### Records shown
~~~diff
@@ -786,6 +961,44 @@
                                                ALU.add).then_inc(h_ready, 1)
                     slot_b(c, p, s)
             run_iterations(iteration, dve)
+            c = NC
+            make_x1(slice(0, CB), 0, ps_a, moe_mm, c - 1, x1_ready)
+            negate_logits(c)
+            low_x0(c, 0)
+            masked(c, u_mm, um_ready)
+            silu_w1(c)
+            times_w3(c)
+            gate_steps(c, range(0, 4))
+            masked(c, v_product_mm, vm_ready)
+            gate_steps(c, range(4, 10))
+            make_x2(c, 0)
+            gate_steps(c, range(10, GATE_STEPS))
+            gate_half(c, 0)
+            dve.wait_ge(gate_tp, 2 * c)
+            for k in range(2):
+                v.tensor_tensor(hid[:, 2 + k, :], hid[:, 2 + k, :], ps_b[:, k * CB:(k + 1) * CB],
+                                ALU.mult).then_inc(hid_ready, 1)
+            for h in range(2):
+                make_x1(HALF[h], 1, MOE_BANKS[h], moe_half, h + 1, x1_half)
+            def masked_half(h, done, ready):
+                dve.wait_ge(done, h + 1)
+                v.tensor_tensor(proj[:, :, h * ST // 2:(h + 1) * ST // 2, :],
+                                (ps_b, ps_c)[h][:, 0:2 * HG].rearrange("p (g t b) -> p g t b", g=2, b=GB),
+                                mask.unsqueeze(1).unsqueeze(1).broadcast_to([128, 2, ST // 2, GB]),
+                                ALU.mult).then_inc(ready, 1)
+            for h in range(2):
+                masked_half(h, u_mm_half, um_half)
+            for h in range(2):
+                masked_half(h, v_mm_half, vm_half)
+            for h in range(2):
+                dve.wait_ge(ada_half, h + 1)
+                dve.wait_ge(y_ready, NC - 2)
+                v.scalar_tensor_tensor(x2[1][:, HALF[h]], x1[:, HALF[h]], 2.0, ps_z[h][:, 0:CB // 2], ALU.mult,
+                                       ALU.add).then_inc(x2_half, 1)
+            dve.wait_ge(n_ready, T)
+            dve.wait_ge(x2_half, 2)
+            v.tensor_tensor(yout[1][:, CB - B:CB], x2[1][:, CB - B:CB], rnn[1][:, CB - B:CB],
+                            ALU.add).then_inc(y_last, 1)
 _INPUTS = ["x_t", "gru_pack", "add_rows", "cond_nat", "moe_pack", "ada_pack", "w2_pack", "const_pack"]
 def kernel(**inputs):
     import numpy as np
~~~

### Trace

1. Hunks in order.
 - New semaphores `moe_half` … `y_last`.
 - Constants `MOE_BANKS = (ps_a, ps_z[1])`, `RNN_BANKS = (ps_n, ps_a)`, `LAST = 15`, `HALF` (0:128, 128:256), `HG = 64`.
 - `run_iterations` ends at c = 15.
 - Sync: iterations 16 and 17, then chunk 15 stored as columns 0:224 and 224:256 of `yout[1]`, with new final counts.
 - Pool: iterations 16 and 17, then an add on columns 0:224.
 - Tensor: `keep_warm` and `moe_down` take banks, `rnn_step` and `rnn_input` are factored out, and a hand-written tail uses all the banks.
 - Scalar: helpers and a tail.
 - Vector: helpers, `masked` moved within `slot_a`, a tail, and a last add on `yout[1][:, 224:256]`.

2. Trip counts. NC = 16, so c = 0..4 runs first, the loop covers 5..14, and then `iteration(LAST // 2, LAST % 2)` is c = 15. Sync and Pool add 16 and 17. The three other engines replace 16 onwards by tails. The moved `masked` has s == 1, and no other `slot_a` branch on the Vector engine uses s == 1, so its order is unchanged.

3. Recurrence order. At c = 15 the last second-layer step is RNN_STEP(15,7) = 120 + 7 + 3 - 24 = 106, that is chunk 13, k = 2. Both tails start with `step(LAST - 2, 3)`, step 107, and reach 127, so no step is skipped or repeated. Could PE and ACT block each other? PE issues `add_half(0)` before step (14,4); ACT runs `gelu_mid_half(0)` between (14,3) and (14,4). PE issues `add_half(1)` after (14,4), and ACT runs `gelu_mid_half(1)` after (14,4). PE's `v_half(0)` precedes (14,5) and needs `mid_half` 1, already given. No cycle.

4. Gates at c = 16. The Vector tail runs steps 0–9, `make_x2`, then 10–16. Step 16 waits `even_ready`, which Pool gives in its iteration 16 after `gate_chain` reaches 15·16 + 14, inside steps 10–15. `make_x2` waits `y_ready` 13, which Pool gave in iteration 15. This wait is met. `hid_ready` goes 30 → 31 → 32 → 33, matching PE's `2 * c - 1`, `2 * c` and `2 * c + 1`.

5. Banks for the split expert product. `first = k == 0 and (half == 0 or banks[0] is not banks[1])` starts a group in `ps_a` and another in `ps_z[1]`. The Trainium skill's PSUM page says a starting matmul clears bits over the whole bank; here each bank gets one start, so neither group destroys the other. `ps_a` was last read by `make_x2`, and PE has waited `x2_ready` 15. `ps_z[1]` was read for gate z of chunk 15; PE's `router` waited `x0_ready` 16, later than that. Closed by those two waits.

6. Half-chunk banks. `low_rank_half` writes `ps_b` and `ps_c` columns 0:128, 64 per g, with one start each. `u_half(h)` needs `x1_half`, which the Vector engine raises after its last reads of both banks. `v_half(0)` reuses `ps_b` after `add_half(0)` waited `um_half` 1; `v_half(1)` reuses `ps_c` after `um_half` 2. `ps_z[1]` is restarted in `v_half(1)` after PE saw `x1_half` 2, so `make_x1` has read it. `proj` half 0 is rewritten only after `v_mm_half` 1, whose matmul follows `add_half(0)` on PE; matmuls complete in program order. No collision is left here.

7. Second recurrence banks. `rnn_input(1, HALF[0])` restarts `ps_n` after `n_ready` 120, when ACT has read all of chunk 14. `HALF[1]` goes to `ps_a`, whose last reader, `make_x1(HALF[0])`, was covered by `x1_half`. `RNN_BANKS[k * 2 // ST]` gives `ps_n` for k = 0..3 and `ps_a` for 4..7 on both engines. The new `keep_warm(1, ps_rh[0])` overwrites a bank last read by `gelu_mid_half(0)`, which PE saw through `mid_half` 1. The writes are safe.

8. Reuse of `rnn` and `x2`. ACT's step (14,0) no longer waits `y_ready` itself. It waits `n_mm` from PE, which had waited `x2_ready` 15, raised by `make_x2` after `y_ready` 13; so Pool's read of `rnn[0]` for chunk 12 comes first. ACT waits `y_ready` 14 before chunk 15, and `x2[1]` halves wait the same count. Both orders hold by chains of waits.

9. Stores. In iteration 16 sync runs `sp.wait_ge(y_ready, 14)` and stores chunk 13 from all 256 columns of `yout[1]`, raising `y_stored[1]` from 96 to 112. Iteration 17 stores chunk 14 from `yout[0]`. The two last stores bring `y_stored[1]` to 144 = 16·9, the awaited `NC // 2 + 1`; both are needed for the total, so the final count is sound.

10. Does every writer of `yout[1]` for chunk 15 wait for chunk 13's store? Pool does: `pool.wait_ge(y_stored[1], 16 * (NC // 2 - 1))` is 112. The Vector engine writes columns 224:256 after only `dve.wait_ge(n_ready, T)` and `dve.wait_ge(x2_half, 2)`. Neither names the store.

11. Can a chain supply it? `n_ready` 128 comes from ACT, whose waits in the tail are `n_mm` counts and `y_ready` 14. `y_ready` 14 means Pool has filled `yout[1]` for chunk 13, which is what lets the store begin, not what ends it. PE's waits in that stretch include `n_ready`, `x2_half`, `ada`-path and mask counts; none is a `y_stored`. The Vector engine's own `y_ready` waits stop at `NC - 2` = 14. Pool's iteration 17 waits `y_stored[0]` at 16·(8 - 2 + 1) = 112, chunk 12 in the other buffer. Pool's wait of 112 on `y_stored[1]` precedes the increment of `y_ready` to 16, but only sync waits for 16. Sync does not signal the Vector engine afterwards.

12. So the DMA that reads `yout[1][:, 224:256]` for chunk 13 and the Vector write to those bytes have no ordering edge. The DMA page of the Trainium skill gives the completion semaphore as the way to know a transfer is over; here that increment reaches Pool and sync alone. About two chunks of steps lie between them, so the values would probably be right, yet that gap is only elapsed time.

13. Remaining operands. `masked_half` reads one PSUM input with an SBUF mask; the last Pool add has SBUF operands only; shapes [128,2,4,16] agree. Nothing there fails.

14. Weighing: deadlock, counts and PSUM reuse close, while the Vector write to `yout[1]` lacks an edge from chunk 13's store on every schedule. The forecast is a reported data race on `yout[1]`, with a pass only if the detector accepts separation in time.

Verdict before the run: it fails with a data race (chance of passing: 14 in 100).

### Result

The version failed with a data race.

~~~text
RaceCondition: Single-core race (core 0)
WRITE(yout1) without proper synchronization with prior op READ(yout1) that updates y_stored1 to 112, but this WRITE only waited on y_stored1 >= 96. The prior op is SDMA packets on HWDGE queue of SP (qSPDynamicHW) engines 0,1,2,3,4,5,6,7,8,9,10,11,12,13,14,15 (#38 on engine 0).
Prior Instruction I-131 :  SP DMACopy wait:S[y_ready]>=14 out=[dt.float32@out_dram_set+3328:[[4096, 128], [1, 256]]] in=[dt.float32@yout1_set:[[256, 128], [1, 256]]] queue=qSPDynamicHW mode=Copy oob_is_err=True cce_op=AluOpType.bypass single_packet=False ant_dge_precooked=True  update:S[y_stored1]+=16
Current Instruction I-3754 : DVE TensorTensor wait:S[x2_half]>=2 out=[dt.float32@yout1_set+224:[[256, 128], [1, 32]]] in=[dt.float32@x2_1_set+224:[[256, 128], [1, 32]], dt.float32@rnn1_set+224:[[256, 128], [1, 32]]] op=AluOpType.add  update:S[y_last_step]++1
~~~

### Assignment
Reproduce exactly the section above that begins at the line containing "- New semaphores" and ends at the line containing "- Scalar: helpers and a tail.", leaving out all other lines.

### Task result
 - New semaphores `moe_half` … `y_last`.
 - Constants `MOE_BANKS = (ps_a, ps_z[1])`, `RNN_BANKS = (ps_n, ps_a)`, `LAST = 15`, `HALF` (0:128, 128:256), `HG = 64`.
 - `run_iterations` ends at c = 15.
 - Sync: iterations 16 and 17, then chunk 15 stored as columns 0:224 and 224:256 of `yout[1]`, with new final counts.
 - Pool: iterations 16 and 17, then an add on columns 0:224.
 - Tensor: `keep_warm` and `moe_down` take banks, `rnn_step` and `rnn_input` are factored out, and a hand-written tail uses all the banks.
 - Scalar: helpers and a tail.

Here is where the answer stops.